Впрочем, зачем той чужой облик? На ритуал она приходила в собственном. Вдруг он ей дорог как память? О былых подвигах и преступлениях? О… давно потерянной человечности?

Сбежать от безумной храбрый северянин пока не пытается — уже хорошо.

— А алые?

Они как раз кружат вокруг в безумном танце. Виден ли сквозь них лик Смеющейся?

Нет. Не прикидывайся, Элгэ. Ты еще не настолько безумна. Здесь только ты и Олаф. И умирающие листья.

— Когда мы уходили, крови на улицах было уже меньше, — осторожно ответил он.

Успокаивает спятившую? А то еще кинется… Или что с собой сотворит — прямо на его глазах.

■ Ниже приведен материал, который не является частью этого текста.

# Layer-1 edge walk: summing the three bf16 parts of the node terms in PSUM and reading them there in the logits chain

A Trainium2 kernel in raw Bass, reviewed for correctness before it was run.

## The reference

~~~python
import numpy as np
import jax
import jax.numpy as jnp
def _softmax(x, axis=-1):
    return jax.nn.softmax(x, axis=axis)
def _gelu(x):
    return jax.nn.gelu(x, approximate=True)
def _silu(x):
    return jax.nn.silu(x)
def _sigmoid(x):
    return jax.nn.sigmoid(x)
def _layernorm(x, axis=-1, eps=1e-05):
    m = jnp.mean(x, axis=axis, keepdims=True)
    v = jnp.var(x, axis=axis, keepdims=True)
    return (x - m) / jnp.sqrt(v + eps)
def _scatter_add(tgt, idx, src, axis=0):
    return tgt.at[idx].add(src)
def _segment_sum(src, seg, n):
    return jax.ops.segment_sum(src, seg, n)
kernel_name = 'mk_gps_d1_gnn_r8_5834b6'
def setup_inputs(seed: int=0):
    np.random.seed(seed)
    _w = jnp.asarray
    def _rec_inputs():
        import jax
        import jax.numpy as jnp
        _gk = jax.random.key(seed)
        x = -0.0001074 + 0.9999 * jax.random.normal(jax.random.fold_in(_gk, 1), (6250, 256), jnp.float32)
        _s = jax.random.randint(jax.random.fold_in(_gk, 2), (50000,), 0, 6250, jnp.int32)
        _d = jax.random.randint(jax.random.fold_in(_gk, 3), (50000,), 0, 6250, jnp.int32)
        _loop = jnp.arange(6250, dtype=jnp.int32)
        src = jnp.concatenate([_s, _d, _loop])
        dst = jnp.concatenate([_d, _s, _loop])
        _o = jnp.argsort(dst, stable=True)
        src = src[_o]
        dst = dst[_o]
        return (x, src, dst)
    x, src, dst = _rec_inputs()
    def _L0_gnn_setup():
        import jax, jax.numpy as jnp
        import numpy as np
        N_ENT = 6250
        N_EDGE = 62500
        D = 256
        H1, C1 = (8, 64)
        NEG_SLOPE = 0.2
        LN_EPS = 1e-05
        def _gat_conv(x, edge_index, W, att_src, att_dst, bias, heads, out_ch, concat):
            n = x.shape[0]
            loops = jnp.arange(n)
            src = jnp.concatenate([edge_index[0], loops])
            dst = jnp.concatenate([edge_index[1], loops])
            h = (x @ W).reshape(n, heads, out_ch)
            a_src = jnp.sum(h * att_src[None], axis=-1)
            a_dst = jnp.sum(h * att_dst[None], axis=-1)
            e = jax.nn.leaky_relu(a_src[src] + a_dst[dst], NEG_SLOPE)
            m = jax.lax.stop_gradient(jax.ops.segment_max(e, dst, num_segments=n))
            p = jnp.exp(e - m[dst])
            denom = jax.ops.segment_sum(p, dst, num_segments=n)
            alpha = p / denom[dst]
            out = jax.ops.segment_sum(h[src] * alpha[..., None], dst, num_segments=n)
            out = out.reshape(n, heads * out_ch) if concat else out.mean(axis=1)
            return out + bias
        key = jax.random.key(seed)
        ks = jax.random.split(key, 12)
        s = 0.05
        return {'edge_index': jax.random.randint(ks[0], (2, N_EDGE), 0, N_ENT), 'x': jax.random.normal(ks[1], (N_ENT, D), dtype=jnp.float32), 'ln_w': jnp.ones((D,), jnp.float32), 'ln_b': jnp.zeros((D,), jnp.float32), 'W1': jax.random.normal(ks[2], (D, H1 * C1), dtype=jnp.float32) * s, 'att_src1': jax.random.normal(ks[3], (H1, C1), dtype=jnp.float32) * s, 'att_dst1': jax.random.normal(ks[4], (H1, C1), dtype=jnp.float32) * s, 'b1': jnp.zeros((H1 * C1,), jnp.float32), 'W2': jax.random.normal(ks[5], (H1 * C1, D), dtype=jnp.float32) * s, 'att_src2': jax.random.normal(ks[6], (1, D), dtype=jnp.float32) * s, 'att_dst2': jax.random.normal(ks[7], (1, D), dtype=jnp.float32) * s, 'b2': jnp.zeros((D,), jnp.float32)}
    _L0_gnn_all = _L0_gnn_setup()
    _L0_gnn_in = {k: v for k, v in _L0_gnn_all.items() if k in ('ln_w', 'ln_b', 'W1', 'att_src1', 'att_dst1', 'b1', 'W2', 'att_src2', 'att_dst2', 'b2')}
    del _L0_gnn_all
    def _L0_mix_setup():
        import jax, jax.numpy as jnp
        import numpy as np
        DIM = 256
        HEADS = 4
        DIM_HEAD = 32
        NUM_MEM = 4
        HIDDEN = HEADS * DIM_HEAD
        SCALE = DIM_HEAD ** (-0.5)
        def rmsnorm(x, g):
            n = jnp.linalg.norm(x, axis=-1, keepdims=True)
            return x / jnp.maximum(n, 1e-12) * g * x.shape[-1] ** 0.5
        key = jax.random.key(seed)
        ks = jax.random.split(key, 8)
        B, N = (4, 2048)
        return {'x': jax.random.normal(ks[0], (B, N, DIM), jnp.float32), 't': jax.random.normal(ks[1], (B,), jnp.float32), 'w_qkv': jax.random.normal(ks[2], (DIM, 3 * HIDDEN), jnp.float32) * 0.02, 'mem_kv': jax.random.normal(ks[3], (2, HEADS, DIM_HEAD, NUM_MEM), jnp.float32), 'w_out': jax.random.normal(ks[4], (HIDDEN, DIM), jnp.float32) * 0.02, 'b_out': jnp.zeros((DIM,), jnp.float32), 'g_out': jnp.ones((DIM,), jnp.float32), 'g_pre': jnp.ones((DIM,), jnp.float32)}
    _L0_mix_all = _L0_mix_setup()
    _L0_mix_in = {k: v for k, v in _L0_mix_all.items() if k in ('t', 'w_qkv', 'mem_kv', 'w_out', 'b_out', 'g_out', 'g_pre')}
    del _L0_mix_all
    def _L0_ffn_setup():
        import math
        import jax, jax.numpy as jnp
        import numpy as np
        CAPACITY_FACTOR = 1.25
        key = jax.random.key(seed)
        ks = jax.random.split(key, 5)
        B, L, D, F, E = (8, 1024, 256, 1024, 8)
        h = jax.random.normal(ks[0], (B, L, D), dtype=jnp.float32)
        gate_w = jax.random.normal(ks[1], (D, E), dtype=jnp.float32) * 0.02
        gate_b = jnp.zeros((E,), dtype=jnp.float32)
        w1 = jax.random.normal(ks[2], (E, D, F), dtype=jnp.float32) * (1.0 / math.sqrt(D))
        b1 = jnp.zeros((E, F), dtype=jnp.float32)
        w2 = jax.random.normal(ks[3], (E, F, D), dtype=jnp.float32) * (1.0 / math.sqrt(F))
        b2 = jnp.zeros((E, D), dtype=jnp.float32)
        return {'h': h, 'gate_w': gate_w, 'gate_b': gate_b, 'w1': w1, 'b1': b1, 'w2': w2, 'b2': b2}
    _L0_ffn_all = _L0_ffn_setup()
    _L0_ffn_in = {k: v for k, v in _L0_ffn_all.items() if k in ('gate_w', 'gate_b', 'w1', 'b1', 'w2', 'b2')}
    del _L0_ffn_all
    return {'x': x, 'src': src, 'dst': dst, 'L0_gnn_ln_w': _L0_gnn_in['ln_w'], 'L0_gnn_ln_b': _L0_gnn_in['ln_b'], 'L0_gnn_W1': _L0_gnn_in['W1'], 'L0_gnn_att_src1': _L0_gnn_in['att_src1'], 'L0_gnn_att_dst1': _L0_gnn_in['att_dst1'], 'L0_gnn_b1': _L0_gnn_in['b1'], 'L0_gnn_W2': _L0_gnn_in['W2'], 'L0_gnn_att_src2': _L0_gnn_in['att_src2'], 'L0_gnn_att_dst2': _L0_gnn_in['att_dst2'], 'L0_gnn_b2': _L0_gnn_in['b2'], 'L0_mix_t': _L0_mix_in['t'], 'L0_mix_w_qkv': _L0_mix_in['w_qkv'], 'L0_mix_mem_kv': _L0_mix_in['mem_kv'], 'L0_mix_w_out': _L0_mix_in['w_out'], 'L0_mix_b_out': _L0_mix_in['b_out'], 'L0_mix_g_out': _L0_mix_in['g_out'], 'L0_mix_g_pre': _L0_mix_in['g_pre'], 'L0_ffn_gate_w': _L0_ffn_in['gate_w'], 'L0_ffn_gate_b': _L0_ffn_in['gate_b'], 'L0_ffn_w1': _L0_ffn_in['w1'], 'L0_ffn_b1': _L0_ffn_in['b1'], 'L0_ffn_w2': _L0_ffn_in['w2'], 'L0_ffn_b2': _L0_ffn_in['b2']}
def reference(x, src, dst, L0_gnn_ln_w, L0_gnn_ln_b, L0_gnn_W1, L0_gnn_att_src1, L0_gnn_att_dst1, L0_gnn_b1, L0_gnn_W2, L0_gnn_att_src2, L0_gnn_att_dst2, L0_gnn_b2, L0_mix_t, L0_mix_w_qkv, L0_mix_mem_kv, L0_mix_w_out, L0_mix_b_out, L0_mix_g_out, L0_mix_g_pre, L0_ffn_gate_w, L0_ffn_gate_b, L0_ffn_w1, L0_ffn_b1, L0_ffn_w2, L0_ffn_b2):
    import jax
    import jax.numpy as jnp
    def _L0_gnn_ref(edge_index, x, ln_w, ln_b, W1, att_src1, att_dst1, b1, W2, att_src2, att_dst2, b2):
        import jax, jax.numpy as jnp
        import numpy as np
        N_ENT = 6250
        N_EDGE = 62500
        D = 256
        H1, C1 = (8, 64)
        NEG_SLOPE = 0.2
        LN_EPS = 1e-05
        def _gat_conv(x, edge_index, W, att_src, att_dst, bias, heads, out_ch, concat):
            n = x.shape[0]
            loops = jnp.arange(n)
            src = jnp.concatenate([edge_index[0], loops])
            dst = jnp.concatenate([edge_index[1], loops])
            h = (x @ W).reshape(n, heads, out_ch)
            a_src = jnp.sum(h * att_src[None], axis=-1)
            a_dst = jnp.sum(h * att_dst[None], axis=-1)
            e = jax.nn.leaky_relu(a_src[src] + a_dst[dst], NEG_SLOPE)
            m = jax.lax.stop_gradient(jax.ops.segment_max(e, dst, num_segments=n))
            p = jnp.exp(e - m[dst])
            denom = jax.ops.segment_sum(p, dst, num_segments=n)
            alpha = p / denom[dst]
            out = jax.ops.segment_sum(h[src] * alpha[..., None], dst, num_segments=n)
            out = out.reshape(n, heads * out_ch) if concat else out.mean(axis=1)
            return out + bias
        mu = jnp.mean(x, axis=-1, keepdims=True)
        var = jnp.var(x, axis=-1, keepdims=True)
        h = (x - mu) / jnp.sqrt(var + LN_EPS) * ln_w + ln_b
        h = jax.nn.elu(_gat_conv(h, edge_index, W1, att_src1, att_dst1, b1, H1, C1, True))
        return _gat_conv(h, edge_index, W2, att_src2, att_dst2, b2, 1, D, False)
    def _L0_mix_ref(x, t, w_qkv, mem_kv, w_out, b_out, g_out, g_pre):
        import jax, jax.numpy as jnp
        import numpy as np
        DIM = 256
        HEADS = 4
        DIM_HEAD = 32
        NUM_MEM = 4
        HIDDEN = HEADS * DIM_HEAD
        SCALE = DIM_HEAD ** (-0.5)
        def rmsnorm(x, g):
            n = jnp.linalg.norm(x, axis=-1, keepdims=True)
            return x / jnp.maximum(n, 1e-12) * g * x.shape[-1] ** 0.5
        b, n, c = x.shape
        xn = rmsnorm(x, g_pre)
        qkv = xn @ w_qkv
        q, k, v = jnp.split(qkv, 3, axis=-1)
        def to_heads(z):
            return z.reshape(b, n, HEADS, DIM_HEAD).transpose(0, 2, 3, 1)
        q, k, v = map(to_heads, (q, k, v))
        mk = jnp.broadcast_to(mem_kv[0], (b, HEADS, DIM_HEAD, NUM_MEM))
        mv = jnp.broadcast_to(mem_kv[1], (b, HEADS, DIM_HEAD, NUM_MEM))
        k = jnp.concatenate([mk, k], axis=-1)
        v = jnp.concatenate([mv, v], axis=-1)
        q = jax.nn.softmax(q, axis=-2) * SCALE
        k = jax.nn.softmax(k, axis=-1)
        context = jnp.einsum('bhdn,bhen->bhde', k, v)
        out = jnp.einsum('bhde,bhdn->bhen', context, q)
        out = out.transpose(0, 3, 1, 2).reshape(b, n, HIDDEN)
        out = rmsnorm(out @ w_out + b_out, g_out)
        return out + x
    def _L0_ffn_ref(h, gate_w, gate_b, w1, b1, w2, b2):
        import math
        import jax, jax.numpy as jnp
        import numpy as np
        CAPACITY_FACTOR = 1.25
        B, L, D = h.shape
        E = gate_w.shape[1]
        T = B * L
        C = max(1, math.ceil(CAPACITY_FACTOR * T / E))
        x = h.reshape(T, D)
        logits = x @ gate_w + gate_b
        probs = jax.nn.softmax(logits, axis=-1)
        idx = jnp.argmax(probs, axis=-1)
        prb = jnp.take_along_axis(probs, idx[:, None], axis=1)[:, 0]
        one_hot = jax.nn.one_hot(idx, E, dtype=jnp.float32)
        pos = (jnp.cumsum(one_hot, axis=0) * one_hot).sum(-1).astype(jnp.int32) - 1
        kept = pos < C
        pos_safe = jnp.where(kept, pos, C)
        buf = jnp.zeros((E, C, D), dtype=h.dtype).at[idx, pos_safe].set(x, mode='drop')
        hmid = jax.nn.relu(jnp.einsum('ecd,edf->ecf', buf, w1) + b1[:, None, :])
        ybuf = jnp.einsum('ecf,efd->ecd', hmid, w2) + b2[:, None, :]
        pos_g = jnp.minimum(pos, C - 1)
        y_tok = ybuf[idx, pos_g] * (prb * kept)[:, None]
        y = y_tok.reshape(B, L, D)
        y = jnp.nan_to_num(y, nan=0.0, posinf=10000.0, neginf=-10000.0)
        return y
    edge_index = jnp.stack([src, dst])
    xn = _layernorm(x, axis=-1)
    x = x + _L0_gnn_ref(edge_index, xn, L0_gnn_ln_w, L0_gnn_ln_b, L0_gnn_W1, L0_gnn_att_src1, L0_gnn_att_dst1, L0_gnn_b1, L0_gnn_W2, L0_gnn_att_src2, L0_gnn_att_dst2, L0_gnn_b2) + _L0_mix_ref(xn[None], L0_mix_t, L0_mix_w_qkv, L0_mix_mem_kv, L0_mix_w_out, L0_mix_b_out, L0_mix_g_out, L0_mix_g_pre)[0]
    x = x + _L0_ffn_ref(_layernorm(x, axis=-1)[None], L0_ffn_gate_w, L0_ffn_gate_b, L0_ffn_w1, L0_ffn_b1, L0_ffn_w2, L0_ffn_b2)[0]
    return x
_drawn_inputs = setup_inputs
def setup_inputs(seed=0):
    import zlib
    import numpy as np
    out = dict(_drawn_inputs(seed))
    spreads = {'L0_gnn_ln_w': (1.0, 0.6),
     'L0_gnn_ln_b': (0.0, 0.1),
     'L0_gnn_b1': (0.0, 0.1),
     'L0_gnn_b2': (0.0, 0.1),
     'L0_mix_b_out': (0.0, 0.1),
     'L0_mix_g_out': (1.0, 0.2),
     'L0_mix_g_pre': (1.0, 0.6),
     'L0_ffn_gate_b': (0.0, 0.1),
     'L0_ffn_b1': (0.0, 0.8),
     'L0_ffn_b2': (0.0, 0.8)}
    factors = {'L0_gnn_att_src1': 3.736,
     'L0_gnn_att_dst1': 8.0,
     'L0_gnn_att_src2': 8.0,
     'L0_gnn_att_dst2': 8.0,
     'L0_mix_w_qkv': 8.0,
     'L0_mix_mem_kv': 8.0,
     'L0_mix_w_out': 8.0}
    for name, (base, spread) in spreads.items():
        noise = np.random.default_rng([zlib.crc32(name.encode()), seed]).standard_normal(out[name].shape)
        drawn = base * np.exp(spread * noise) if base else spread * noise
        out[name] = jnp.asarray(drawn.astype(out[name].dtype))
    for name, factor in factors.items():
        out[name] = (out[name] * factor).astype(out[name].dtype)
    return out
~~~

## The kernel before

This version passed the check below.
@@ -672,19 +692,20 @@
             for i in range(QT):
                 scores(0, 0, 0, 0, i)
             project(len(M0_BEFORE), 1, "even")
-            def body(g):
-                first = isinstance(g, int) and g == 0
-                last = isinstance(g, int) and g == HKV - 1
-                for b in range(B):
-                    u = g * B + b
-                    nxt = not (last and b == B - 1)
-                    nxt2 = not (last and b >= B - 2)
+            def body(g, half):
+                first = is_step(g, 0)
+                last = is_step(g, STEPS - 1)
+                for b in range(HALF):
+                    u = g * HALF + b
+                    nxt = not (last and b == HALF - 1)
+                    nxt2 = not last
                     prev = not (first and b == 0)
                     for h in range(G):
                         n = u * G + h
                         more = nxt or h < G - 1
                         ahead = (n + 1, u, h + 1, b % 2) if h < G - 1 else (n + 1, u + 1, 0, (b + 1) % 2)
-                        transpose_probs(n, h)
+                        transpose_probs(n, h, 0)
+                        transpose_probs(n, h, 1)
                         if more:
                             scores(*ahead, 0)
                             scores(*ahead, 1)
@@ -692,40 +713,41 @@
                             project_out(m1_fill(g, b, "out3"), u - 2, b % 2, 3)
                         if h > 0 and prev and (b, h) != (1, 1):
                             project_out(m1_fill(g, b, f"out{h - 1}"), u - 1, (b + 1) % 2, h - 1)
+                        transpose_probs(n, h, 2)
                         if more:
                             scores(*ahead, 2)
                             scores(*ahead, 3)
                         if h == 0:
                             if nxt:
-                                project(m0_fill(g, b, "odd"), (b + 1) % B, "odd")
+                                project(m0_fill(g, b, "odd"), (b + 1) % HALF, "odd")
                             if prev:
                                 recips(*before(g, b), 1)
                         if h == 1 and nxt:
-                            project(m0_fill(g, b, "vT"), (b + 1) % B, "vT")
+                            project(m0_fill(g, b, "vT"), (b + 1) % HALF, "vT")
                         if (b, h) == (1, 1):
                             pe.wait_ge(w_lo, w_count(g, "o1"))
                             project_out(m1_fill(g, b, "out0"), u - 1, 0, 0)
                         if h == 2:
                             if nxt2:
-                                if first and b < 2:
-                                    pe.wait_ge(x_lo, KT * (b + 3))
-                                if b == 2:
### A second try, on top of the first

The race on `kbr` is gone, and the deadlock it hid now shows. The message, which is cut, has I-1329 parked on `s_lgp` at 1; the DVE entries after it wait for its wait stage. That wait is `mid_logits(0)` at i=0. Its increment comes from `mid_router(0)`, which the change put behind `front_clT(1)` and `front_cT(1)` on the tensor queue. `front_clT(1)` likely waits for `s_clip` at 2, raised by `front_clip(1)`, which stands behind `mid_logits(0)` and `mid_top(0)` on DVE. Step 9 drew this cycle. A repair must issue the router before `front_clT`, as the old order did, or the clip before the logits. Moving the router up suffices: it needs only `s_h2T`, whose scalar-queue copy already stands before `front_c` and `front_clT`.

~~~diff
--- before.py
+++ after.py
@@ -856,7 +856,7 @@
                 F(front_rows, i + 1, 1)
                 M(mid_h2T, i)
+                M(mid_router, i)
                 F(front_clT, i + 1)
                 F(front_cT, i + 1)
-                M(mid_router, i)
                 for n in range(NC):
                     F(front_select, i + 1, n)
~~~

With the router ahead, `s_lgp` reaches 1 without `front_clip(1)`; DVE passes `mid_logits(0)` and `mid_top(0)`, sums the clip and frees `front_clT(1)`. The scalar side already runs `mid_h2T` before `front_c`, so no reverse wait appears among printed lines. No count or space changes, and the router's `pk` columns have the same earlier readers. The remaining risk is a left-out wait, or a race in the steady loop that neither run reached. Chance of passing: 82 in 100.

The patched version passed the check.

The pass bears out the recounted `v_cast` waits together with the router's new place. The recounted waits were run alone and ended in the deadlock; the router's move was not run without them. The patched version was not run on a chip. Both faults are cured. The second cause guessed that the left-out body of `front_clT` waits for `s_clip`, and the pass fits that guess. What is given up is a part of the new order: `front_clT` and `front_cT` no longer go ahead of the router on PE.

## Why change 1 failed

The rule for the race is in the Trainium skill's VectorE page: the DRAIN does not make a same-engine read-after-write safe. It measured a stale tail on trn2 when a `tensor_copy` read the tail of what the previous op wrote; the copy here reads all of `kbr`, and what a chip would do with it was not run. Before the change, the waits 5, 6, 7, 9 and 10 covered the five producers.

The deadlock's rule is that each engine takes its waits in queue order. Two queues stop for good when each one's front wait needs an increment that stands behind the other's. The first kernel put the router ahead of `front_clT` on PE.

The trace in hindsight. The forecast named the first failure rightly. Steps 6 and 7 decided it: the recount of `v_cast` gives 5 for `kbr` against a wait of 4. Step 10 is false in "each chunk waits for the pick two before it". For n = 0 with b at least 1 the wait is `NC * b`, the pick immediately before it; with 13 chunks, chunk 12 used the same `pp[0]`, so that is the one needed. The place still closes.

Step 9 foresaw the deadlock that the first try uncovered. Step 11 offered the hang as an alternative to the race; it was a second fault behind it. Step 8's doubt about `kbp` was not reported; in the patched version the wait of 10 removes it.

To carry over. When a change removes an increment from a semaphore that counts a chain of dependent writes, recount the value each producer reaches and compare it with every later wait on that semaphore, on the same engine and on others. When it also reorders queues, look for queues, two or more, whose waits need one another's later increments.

Да, крови — меньше. Вылилась. Да и Анри с товарищами рук не покладали. И оружия.

А здесь ее и вовсе некому лить. Армию Тенмар держит в узде.

А уж сколько придется всего не покладать, когда они столкнутся с регулярными войсками Квирины…

Снова кровь потечет реками. Горными. Помчится.

— Конрад Эверрат видел мух. И солнце — глубокой ночью. А я — осень. Значит, меня тоже уводит. Утягивает.

— Ты еще кому-нибудь об этом говорила?

— Кому? У Анри полно своих проблем… и чужих. Аза знает и так. И, возможно, рада. У нее есть причины. А Эста ничем не в силах мне помочь. Я — не ее возлюбленный, да и вообще пола не того.

Будучи втрое старше, Аза ведь обещала пережить Элгэ. Правда, при этой ей самой светило побывать на могиле дядюшки Валериана.

Впрочем, вдруг он уже умер? Хоть одна хорошая новость.

— Ты потому и не последовала в Лютену с Криделем и Ревинтером?

— Потому и не последовала. Смерть идет за мной по пятам, Олаф. Как самый верный враг и преданный спутник. Я подробно расспросила Азу и Эсту — насколько знают они. Ну и Юстиниану заодно. Мне больше некуда возвращаться. Ни Виктору, ни Октавиану я гибели не желаю. А Диего слишком неразлучен с Октавианом и может погибнуть просто потому, что рядом. Как погибли бы в змеиных катакомбах под Лютеной мы все, хоть Юстиниан и приходил за мной одной.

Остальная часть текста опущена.